A deluge of bacterial and archaeal genomes have been sequenced in recent years. Although this data trove greatly broadens our knowledge of the tree of life, it also poses new tasks in various areas, including taxonomy. “The most notable challenges in bacterial and archaeal taxonomy is the rapid rate at which new diversity is being discovered as a result of being able to recover genomes directly from environmental samples via metagenome-assembled and single-amplified genomes,” says Donovan Parks of the University of Queensland in Australia. “This has resulted in a proliferation of new lineages comprised exclusively of uncultivated organisms which have incomplete taxonomic assignments, often only being assigned to a candidate phylum.”

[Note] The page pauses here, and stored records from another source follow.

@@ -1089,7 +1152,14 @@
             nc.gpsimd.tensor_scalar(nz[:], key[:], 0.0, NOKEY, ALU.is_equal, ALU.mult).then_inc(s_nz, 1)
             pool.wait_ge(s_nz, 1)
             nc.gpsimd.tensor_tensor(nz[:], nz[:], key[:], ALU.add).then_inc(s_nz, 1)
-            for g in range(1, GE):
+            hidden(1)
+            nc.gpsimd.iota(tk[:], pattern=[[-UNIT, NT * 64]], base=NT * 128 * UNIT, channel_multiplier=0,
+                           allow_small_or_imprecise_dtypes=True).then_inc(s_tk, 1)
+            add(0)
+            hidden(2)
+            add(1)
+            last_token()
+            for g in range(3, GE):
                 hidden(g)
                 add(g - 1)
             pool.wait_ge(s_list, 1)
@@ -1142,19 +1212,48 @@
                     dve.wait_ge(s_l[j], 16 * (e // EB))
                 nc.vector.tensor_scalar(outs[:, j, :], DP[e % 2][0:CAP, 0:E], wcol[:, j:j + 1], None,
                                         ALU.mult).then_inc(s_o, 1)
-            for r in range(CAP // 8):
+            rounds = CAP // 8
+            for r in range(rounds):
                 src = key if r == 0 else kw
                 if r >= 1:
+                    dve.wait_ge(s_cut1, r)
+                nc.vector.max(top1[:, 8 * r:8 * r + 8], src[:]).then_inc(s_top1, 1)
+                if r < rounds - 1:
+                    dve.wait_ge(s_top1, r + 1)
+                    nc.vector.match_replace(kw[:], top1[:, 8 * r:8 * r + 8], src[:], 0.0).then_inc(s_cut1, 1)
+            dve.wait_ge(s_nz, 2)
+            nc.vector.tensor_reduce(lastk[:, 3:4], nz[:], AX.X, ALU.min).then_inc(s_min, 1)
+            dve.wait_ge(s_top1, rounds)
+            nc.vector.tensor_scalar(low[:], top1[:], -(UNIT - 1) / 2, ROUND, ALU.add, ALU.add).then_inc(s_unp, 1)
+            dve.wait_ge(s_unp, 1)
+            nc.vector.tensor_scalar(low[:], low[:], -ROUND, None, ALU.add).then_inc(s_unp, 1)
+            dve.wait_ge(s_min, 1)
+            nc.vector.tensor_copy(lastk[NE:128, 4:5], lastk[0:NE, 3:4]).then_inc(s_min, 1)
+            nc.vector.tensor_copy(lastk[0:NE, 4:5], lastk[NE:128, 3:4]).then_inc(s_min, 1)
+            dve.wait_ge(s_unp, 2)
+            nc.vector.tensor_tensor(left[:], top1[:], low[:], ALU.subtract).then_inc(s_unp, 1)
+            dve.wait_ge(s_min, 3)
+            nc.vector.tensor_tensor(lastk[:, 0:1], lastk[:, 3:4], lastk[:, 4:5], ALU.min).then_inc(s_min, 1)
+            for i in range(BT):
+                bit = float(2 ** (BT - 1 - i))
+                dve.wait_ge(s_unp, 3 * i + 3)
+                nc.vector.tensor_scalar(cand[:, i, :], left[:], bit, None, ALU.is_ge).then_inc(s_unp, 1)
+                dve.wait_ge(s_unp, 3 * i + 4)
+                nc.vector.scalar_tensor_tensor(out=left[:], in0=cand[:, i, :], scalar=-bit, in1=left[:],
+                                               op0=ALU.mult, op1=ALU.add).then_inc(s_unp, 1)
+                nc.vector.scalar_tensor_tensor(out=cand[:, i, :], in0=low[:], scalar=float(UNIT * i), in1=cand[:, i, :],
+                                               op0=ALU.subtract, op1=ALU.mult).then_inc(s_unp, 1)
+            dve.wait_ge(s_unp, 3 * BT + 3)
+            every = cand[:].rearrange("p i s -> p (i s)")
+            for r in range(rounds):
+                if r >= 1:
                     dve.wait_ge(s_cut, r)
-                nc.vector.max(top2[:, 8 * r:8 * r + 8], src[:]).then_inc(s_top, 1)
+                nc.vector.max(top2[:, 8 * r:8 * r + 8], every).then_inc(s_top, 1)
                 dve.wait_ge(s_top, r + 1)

As a step toward tackling this situation, Parks, his colleague Philip Hugenholtz, and other team members built the Genome Taxonomy Database (GTDB) for genome-based taxonomy of Bacteria and Archaea using phylogenetic information. Despite its usefulness, GTDB was not complete, with about 40% of the genomes lacking a species name. Now the team has developed a computational strategy to automatically assign species names to genomes. An operational species definition is based on appropriate thresholds (95% to 97%) of average nucleotide identity, which measures the similarity between genomes. To address the computational burden, the team made substantial up-front efforts to establish an efficient and reliable workflow for generating the genome comparisons, as noted by Parks.

This strategy yielded 24,706 proposed species clusters, with 36% based on published species names. In addition to this domain-to-species taxonomy, their analysis also led to intriguing observations on evolutionary patterns of microbial genomic diversity and speciation. Parks sees momentum in genome-based taxonomy. “Genome-based taxonomy appears to be gaining wide acceptance in the research community. This is evident from both the increased use of the GTDB and the large number of recent manuscripts proposing taxonomic reclassifications based on analyses of genome assemblies. I expect this trend to continue.”